Believe it or not, some dogs actually love the vet! It’s a place where they get treats, lots of attention, and they get to see other dogs. But for other dogs, the vet office can be a stressful, scary place.
Tips to help your dog’s vet experience go smoothly.
Keep it positive.
You can help your dog associate the vet office with positive experiences by visiting the vet once a week or so even when you don’t have an appointment. Of course, you should ask the staff if this is OK ahead of time and perhaps agree on a specific time when the office is generally not too busy. Explain that you want your dog to view the vet office as a fun place to visit, and perhaps the receptionist could even give him dog treats each time you arrive.
On these “fun visits” to the vet office, simply walk in with your dog, hang out in the lobby for a minute or two and then leave. If your dog will accept treats, try giving him little bits of hot dogs the whole time. Perhaps the receptionist or a vet tech will have a minute to pet and touch your dog if your dog is comfortable being approached by strangers. Your dog just might think the vet office is the best place ever! When you turn to leave the lobby, stop giving your dog treats. You want him to think, “Oh, we’re leaving already? But I want to stay here so I can keep eating treats!”
Socialize your dog every day.
If you take your dog to more places and introduce him to more people, going to the vet may not be such a big deal. It will just be another stop on the list. Just a few ways to socialize your dog could include walking in a new area every day, asking different people to pet your dog or signing up for an obedience class.
You should also practice obedience commands with your dog on a daily basis so your dog learns to look to you for direction in various situations. If you can get your dog to focus on you and listen to you when he’s calm, then you’re going to have an easier time handling your dog when he’s stressed. So practice loose-leash walking and all the basics like sit, stay, down and come.
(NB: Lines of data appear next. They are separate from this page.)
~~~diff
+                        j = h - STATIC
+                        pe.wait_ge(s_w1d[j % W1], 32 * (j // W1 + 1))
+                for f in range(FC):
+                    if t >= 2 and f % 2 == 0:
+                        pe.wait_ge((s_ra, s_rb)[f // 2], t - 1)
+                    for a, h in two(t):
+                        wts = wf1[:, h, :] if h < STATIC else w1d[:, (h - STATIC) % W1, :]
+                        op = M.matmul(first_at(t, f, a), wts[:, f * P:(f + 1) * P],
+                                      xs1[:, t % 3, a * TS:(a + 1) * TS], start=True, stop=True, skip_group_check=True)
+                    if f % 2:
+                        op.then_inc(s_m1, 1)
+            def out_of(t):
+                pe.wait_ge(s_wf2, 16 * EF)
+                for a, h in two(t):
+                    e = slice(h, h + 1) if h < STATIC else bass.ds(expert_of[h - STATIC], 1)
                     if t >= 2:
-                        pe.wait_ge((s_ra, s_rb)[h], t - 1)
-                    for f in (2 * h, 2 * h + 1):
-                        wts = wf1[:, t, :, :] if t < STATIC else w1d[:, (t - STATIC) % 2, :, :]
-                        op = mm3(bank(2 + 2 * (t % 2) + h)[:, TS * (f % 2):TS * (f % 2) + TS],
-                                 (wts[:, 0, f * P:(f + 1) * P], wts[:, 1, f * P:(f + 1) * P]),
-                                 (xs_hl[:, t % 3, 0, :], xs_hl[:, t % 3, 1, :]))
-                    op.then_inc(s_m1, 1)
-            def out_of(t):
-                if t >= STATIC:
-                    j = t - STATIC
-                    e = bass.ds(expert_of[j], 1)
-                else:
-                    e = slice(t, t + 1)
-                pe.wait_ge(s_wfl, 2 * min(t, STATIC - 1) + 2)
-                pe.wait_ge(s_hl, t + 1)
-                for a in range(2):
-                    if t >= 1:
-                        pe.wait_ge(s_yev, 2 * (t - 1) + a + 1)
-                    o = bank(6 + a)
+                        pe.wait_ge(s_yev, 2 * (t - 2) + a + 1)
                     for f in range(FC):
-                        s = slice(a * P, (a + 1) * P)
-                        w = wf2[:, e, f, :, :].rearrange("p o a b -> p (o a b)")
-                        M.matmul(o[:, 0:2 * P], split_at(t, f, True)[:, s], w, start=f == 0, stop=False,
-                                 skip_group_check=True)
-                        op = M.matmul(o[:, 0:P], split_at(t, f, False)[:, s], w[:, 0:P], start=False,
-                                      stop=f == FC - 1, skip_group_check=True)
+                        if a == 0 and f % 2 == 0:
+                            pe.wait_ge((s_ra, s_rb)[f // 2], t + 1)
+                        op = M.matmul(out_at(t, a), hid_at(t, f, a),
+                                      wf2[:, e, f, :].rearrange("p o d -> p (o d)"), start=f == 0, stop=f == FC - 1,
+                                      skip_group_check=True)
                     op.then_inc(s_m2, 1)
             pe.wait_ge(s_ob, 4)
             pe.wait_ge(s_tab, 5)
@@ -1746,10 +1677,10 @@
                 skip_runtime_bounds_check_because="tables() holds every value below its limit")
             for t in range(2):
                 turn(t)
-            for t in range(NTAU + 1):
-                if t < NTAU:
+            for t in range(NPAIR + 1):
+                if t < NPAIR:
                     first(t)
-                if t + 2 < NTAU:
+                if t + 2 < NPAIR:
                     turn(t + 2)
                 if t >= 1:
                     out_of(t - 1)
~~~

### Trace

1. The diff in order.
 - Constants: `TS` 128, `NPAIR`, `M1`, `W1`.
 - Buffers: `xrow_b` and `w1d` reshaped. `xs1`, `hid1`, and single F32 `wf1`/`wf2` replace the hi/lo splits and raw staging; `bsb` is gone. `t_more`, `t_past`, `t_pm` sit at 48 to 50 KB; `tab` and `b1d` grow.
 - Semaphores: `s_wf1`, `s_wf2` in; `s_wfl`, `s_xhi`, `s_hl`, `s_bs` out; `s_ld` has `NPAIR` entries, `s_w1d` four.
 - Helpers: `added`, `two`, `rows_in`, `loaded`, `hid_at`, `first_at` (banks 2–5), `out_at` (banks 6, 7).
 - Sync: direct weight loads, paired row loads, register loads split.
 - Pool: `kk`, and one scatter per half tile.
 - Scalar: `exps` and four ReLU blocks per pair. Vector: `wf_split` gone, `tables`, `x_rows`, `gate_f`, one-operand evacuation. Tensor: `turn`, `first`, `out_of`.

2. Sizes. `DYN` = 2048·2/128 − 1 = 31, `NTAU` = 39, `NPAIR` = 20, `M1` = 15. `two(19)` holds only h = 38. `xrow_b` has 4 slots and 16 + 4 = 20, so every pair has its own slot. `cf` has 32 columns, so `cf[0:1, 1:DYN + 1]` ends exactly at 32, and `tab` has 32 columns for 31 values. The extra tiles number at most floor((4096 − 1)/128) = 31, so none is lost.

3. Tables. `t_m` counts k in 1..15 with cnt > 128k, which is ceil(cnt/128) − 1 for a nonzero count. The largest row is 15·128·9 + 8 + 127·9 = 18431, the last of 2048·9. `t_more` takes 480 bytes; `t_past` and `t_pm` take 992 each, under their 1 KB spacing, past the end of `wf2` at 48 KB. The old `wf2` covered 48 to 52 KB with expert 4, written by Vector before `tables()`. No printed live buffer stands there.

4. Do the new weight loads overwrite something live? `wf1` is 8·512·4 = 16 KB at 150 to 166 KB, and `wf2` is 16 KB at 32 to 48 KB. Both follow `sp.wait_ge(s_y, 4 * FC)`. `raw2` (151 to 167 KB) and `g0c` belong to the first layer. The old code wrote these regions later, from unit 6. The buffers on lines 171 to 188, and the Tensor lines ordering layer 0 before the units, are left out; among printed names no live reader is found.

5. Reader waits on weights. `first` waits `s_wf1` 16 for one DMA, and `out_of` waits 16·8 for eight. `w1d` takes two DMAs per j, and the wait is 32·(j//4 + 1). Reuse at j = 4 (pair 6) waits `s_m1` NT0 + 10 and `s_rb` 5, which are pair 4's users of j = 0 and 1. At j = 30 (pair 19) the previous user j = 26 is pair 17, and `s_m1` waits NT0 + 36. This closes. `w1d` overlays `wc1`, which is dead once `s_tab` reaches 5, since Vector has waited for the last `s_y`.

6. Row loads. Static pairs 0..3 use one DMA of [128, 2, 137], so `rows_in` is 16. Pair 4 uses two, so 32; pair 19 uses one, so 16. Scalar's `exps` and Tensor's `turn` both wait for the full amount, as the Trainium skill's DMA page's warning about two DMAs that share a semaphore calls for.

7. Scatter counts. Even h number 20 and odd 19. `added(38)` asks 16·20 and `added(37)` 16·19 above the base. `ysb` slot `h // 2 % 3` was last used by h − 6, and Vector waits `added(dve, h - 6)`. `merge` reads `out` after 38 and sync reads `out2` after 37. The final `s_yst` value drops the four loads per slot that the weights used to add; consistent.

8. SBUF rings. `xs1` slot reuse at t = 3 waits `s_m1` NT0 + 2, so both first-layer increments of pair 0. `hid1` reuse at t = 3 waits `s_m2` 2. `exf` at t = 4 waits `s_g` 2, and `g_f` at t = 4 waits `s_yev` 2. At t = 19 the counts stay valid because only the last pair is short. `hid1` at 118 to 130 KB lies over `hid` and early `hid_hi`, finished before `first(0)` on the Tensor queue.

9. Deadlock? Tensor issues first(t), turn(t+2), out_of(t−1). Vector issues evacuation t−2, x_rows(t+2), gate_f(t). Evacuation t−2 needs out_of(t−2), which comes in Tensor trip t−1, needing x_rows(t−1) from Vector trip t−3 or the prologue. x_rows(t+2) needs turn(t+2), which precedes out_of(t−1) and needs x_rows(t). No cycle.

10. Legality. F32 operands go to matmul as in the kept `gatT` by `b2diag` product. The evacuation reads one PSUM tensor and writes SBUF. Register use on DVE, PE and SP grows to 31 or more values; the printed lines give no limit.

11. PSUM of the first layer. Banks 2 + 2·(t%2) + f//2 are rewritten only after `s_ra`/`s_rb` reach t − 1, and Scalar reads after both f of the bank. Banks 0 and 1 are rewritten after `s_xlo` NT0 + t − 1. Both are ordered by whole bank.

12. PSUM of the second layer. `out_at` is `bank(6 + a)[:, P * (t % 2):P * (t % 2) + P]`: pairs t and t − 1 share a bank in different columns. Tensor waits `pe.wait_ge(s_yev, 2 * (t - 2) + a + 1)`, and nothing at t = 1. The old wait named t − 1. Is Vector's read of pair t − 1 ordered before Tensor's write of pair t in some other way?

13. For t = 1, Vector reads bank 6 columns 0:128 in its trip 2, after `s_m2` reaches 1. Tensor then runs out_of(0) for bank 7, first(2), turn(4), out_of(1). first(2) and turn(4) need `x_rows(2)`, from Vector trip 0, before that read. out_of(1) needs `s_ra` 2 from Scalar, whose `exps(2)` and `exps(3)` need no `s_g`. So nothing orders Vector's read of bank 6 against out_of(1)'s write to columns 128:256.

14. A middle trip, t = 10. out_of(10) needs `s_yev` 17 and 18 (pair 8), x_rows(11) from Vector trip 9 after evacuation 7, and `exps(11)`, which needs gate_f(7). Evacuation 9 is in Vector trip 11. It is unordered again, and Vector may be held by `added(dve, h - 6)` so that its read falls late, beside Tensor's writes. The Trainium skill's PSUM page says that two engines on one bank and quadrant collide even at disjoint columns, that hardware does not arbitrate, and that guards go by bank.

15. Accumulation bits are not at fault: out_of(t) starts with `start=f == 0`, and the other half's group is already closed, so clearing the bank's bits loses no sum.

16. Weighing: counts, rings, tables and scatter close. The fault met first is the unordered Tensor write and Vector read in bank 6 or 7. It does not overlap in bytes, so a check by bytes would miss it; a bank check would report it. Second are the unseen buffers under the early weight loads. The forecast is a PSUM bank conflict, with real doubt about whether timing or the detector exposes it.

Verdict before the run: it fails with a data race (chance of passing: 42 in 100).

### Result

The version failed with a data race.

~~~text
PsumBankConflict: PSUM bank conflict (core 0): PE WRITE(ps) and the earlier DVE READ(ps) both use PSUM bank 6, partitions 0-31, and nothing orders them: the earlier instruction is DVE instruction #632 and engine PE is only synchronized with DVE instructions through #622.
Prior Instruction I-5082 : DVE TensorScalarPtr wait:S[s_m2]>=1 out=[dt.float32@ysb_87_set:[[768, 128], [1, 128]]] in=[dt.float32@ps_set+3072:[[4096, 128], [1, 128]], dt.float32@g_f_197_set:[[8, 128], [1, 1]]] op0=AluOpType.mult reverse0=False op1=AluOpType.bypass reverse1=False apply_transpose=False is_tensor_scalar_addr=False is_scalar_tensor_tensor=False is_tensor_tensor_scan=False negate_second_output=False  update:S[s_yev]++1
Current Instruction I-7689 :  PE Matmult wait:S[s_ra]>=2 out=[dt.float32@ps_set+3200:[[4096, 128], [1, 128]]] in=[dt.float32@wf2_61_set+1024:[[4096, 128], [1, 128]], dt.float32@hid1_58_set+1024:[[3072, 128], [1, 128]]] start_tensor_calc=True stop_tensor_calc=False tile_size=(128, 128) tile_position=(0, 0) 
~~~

Warn the vet ahead of time about your dog’s fears.
If the vet has a heads up about your dog’s fears, she can plan accordingly and probably give you some extra advice. For example, if a dog is feeling insecure it’s best to ask people to approach him from the side rather than head on with direct eye contact. The vet should be patient with your dog and talk to him in a soft, calm voice. She may kneel down to examine your dog on the floor instead of placing him on the shiny, scary exam table. If your dog has to be on the table, it might help to place a small dog bed or towel on the table for him to sit on.
Act like going to the vet is no big deal.
If you’re nervous, your dog will be more likely to feel nervous as well. So, try to truly believe that going to the vet is no big deal. It will pay off!
What advice do the rest of you have for helping a fearful dog at the vet?